╔══

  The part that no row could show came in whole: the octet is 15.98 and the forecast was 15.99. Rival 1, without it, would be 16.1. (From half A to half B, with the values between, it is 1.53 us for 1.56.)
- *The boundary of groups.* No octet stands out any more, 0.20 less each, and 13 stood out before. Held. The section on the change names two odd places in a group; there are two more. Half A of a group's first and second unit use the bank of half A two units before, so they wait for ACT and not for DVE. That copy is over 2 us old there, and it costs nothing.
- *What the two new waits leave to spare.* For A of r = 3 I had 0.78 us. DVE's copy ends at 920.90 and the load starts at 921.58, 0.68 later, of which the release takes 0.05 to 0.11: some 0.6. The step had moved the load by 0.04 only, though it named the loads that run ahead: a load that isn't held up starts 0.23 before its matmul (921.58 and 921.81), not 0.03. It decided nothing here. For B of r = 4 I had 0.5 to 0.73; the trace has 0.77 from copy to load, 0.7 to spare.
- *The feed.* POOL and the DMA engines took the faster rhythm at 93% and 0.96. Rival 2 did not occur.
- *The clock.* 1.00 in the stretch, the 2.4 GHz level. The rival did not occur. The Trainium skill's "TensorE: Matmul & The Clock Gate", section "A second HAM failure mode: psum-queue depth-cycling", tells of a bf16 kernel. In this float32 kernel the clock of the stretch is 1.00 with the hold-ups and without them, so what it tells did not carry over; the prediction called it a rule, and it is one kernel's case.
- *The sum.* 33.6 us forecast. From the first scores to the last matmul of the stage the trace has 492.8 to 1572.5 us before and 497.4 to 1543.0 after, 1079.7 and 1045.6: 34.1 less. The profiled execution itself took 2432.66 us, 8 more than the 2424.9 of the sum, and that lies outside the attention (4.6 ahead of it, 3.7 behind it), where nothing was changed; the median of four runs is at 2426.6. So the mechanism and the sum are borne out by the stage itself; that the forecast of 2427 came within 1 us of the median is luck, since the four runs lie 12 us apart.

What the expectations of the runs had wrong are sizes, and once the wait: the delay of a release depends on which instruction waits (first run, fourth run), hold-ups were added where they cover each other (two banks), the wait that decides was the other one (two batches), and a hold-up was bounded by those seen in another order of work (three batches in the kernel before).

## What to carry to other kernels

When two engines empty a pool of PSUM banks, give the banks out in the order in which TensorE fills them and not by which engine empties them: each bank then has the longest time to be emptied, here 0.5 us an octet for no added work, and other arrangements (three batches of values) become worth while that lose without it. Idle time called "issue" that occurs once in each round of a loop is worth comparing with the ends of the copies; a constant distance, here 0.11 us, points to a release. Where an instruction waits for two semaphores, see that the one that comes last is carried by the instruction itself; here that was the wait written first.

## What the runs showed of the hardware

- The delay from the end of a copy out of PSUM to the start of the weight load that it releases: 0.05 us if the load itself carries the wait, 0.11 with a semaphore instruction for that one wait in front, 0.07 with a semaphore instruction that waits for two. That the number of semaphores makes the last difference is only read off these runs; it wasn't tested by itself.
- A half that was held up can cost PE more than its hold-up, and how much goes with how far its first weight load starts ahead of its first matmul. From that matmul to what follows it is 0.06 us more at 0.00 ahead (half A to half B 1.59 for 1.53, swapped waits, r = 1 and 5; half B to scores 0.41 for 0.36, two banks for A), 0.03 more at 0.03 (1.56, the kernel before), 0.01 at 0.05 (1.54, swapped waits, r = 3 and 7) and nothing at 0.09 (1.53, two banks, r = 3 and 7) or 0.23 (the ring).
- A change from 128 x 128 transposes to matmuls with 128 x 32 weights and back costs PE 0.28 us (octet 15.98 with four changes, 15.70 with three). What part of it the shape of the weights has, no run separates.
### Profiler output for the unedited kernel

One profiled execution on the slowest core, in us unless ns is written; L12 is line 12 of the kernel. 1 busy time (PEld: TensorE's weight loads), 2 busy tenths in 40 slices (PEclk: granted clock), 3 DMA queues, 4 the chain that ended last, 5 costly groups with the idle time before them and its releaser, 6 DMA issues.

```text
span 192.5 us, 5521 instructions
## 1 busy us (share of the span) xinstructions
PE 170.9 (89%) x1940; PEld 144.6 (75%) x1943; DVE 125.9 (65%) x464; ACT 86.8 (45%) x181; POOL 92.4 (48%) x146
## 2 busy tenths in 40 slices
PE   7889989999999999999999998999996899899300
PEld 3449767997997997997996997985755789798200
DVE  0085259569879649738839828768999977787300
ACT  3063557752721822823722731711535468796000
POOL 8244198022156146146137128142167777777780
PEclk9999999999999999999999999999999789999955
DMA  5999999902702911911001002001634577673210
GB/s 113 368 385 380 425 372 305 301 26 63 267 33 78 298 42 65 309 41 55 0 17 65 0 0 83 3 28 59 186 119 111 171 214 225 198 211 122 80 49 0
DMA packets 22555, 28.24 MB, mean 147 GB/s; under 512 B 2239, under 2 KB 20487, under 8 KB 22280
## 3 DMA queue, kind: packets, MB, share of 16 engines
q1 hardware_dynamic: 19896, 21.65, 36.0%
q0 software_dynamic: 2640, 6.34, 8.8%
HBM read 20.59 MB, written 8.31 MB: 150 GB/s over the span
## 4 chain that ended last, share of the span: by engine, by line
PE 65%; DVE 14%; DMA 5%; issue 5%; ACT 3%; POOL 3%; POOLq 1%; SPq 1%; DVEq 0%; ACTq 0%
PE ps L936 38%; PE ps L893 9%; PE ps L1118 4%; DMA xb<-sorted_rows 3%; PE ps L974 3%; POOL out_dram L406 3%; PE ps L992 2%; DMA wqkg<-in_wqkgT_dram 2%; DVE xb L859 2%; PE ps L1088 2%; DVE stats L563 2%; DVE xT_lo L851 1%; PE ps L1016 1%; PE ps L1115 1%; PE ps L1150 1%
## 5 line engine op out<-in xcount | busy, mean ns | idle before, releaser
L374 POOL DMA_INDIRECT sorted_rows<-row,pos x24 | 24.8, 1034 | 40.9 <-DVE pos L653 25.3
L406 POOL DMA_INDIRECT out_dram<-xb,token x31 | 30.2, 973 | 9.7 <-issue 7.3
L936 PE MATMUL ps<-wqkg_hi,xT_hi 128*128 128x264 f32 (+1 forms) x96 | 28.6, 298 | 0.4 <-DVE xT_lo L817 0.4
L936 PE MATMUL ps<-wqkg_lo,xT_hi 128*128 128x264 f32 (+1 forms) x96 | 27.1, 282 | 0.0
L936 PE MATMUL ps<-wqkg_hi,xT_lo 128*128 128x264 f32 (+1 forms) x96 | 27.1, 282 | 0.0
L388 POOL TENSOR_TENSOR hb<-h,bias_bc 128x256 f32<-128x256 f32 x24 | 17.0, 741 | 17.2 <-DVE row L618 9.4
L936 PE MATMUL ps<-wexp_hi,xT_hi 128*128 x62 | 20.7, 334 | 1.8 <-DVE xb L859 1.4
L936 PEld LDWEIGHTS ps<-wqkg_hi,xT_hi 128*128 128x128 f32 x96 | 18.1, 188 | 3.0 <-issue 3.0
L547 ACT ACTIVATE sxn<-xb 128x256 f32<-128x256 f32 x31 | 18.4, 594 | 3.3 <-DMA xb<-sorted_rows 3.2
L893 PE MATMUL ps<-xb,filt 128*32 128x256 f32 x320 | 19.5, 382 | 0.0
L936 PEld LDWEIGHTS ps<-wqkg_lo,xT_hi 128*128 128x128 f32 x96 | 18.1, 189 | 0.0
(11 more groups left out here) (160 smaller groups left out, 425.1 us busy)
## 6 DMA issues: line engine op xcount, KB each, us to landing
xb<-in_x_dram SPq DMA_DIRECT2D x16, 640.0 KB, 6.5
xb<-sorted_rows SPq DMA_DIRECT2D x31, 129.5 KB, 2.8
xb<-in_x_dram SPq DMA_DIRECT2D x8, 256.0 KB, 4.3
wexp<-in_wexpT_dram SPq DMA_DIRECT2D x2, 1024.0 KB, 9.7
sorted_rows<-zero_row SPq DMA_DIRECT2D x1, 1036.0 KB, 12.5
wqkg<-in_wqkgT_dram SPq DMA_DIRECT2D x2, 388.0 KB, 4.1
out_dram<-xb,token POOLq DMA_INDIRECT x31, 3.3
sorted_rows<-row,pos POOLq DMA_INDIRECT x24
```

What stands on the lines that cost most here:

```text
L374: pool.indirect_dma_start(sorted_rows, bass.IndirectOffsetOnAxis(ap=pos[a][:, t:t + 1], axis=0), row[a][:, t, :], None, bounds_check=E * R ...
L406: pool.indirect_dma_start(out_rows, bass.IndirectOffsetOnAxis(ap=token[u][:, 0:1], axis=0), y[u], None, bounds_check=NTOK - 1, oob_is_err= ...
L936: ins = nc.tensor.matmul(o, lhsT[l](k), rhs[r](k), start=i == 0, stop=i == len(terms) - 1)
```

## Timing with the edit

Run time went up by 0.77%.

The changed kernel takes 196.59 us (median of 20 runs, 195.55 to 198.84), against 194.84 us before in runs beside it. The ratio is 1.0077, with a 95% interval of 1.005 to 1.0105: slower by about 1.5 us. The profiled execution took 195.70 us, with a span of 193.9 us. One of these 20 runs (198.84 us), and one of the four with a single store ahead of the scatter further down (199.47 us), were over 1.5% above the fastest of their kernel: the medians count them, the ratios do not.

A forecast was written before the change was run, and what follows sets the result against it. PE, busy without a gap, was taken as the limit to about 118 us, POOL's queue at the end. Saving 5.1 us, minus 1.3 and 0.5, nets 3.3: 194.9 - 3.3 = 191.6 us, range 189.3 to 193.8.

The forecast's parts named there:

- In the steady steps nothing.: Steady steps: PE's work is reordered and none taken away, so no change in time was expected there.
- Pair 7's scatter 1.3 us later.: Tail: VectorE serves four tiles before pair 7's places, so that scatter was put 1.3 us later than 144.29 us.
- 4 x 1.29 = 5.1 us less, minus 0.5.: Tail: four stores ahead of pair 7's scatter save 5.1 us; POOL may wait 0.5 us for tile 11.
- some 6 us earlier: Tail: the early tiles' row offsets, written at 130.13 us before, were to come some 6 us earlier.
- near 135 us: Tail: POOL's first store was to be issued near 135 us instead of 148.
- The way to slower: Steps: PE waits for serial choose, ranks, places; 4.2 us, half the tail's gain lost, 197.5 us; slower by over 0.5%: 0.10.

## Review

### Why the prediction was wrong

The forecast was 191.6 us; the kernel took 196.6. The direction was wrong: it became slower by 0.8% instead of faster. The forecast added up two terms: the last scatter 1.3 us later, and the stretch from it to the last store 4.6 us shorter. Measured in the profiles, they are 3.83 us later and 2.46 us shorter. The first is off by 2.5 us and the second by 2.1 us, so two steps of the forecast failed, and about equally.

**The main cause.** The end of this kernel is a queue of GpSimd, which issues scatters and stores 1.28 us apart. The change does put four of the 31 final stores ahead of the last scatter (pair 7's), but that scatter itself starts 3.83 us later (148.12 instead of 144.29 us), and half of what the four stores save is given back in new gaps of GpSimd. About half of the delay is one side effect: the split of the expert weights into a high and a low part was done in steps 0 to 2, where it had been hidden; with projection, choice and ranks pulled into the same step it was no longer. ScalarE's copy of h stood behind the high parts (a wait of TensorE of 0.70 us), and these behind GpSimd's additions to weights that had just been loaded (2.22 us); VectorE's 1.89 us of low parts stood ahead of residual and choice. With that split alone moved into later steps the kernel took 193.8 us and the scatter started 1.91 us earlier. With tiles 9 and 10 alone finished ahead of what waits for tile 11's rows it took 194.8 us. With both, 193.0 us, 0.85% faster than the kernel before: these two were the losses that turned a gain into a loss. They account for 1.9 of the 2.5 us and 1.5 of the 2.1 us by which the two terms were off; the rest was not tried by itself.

╚══

Show every line of the listing that includes the word "LDWEIGHTS".

§ **REPLY TO THE TASK**
L936 PEld LDWEIGHTS ps<-wqkg_hi,xT_hi 128*128 128x128 f32 x96 | 18.1, 188 | 3.0 <-issue 3.0
L936 PEld LDWEIGHTS ps<-wqkg_lo,xT_hi 128*128 128x128 f32 x96 | 18.1, 189 | 0.0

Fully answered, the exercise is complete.